Hacker News new | ask | show | jobs
by scottlamb 83 days ago
> Many consumer SSDs, especially DRAMless ones (e.g., Apacer AS350 1TB, but also seen on Crucial SSDs), under synchronous writes, will regularly produce latency spikes of 10 seconds or more, due to the way they need to manage their cells.

Is there an experiment you'd recommend to reliably show this behavior on such a SSD (or ideally to become confident a given SSD is unaffected)? Is it as simple as writing flat-out for say, 10 minutes, with O_DIRECT so you can easily measure latency of individual writes? do you need a certain level of concurrency? or a mixed read/write load? etc? repeated writes to a small region vs writes to a large region (or maybe given remapping that doesn't matter)? Is this like a one-liner with `fio`? does it depend on longer-term state such as how much of the SSD's capacity has been written and not TRIMed?

Also, what could one do in advance to know if they're about to purchase such an SSD? You mentioned one affected model.
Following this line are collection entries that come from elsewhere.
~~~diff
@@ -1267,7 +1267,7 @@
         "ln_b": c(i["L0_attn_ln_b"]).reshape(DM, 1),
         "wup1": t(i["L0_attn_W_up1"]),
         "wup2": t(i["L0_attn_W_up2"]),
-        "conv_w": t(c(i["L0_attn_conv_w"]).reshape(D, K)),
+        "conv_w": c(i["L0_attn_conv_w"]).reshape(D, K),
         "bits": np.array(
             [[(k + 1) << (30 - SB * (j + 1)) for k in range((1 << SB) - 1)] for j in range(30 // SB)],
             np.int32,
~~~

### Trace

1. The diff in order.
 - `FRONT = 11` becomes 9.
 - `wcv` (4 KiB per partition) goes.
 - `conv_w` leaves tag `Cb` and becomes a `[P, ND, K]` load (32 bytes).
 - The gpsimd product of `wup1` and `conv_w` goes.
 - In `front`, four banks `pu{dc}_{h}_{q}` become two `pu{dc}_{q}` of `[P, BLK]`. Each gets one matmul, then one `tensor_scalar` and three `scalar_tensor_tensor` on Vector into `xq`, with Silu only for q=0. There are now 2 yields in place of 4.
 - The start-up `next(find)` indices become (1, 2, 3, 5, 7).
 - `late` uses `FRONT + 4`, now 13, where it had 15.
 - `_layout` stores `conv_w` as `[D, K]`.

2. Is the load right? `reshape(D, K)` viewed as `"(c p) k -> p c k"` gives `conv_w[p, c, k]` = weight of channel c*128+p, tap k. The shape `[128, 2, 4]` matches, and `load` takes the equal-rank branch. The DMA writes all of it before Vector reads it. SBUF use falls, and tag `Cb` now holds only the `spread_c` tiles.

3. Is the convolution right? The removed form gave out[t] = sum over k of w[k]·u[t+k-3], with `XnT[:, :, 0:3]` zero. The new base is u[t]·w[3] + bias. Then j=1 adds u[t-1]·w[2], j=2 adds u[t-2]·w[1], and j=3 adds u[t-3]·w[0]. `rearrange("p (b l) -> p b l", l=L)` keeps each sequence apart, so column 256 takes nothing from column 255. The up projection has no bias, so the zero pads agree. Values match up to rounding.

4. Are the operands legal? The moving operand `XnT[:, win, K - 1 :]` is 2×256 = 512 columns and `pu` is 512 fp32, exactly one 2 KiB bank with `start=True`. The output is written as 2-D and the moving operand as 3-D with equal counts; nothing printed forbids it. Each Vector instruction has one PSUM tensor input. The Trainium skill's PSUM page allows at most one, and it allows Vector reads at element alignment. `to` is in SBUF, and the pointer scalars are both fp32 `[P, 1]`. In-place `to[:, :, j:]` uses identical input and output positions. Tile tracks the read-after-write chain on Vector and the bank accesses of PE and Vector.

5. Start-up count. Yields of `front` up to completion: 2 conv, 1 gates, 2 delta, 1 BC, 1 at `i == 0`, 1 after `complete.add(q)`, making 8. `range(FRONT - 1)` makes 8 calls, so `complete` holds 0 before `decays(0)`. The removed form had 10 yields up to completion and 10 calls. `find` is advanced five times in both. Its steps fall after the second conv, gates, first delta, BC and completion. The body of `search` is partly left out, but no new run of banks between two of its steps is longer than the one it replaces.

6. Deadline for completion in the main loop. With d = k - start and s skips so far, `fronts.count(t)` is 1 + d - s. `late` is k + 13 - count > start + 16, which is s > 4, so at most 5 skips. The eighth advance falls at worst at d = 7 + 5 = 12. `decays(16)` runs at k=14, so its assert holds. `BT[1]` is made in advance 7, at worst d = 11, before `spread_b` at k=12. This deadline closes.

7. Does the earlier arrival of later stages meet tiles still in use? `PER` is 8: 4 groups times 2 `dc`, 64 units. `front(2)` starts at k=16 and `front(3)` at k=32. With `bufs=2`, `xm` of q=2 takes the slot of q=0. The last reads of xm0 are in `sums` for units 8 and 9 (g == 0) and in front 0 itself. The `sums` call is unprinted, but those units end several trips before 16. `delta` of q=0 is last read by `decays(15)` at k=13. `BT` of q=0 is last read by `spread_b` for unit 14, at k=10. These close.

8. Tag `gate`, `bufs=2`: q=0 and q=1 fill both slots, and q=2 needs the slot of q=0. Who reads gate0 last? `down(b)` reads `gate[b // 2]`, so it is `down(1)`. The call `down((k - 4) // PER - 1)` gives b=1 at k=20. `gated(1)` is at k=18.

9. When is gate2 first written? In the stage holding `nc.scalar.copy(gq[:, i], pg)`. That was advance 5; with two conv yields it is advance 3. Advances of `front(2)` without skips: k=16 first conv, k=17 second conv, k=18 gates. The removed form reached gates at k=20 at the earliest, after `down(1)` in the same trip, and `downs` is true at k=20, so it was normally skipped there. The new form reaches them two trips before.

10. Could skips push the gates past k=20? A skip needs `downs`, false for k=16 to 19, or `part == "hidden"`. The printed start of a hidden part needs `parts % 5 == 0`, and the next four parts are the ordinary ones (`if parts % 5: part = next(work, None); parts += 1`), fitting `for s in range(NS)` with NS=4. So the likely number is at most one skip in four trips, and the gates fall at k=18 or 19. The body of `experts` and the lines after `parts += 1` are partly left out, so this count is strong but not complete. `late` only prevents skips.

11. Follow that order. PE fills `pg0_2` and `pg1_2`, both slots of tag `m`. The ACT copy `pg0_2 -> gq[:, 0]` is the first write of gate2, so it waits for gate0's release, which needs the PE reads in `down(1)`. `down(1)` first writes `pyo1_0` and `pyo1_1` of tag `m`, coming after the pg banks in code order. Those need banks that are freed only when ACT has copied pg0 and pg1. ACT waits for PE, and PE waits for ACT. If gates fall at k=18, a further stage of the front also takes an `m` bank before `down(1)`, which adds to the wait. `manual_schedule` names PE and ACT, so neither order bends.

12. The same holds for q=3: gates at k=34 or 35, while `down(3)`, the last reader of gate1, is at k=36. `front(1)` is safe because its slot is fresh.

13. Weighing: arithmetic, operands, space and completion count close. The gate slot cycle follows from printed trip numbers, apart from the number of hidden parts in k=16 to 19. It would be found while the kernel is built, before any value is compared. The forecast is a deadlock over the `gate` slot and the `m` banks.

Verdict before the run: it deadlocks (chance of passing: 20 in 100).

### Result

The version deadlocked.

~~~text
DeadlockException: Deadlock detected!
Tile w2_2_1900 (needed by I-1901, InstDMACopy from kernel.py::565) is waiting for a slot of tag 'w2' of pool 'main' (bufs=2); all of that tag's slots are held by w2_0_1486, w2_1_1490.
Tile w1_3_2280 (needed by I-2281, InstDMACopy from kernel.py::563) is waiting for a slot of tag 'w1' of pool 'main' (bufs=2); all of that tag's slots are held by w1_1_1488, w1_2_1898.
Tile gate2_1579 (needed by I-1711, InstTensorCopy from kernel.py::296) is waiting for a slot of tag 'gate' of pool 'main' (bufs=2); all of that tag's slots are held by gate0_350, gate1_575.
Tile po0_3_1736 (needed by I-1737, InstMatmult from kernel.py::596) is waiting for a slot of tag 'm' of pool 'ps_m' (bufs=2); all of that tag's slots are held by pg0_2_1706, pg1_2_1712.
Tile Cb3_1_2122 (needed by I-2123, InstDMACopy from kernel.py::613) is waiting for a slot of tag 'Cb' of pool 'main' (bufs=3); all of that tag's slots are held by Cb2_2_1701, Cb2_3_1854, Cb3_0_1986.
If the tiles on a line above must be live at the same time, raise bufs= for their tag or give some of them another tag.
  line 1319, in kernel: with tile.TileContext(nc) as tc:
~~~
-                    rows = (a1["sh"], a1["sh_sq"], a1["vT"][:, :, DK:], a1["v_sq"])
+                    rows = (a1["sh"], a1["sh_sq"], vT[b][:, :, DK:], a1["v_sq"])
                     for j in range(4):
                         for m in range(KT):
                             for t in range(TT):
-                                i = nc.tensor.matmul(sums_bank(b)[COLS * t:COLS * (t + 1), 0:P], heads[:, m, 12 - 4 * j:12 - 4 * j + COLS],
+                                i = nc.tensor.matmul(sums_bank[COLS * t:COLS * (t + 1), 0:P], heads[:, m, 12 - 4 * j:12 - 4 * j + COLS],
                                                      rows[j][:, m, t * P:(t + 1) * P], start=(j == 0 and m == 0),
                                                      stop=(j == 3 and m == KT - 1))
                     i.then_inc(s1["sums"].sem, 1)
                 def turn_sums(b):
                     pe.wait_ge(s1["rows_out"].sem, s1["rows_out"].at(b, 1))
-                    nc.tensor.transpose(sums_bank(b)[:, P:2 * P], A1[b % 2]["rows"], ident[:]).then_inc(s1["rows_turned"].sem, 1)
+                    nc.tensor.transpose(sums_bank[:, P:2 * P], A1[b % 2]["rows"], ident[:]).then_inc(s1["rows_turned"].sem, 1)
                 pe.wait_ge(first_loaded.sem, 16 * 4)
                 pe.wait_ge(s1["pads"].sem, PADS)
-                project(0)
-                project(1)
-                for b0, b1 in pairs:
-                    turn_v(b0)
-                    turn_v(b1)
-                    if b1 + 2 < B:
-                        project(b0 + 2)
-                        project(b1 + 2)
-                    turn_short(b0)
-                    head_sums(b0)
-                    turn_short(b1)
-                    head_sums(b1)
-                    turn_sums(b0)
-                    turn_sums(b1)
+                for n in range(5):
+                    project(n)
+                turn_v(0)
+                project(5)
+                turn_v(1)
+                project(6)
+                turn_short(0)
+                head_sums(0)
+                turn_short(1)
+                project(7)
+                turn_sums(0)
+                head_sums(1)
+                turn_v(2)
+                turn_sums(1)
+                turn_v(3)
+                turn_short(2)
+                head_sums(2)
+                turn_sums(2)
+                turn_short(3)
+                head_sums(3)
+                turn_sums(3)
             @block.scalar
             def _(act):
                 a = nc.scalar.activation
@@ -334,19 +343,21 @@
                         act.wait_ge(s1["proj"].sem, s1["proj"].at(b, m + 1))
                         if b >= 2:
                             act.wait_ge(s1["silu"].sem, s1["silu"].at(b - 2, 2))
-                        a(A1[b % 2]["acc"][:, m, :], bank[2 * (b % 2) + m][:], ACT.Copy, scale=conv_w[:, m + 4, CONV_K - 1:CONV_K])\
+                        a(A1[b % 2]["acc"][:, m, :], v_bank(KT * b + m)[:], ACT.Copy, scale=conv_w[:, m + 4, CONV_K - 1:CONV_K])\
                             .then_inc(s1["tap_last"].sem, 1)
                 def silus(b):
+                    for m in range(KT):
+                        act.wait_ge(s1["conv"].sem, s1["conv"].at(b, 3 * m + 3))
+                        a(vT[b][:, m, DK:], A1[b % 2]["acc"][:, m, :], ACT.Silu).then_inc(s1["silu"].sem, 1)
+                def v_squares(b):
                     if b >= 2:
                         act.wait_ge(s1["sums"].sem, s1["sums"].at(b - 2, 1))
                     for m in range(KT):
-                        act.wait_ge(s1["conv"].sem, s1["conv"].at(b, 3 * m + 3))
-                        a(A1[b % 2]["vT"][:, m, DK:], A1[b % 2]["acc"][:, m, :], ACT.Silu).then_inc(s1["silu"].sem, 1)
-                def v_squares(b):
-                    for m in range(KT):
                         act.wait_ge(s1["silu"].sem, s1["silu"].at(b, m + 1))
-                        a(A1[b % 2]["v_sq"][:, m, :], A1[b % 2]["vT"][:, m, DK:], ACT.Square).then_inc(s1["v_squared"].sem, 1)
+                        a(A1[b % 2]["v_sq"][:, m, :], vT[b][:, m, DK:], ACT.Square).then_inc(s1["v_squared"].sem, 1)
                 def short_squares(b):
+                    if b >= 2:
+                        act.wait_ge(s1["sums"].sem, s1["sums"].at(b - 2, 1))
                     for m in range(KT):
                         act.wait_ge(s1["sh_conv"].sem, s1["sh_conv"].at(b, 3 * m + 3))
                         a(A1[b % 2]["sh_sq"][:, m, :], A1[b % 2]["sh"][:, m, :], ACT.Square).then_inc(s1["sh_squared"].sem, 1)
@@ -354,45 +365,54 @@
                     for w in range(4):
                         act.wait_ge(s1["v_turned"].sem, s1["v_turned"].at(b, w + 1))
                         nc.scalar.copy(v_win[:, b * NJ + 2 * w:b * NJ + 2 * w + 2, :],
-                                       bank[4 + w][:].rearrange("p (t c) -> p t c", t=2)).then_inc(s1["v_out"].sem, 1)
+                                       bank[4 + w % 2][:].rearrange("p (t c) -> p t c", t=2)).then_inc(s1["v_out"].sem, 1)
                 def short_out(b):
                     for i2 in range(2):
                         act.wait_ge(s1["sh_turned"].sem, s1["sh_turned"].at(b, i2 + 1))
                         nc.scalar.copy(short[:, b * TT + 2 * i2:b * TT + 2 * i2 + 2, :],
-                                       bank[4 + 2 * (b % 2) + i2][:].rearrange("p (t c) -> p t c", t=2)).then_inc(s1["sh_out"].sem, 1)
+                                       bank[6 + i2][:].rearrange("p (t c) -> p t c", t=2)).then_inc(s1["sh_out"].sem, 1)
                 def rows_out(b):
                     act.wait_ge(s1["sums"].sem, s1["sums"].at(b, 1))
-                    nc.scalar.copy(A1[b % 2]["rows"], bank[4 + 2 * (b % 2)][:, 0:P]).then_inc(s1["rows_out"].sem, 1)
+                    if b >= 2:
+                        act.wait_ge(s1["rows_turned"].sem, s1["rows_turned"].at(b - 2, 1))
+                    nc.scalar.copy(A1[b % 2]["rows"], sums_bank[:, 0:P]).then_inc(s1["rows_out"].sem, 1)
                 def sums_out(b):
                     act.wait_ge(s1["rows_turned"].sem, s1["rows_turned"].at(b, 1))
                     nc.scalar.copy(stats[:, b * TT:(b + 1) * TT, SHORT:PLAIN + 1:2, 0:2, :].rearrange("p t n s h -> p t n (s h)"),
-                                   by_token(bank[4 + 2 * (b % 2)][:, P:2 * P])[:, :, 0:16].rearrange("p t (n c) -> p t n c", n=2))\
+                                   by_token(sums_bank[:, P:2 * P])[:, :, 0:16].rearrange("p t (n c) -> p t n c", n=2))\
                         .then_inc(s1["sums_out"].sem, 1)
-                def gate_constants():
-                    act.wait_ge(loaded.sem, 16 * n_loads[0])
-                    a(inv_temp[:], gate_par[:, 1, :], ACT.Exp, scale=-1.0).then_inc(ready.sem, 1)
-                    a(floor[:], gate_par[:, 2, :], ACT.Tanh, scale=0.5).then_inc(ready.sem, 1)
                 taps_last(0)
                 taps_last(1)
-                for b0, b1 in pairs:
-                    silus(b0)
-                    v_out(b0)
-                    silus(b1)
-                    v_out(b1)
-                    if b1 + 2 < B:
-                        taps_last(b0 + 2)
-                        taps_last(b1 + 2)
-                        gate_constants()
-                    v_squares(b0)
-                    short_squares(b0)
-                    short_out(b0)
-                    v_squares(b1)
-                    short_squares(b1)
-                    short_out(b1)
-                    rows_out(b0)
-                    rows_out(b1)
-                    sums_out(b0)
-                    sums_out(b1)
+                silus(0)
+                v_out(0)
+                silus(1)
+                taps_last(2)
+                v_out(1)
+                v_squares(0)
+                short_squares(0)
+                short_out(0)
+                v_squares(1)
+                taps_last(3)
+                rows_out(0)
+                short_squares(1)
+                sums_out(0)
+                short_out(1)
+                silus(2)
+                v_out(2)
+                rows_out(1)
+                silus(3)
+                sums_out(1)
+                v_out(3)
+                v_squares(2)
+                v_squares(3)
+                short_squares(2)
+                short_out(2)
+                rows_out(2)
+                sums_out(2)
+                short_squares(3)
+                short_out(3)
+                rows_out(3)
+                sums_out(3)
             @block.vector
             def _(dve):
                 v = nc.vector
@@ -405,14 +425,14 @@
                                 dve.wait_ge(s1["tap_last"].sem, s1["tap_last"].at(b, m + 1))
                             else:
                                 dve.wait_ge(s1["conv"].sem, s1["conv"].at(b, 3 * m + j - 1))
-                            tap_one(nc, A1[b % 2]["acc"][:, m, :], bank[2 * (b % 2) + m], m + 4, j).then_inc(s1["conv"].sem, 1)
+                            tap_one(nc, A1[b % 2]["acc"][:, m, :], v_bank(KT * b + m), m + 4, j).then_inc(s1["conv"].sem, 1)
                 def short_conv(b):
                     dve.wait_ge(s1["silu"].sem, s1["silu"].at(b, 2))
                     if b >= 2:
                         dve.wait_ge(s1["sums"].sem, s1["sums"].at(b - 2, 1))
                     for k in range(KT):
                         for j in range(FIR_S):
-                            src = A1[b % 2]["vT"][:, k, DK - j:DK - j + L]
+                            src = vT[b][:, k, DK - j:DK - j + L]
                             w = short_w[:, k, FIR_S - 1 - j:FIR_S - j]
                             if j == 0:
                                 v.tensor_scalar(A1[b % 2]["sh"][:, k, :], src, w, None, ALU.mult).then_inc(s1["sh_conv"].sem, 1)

You mentioned DRAMless too, but do consumer SSD spec sheets generally say how much DRAM (if any) the devices have? maybe some known unaffected consumer models? it'd be a shame to jump to enterprise prices to avoid this if that's not necessary.

I have a few consumer SSDs around that I've never really pushed; it'd be interesting to see if they have this behavior.

2 comments

> Also, what could one do in advance to know if they're about to purchase such an SSD? You mentioned one affected model.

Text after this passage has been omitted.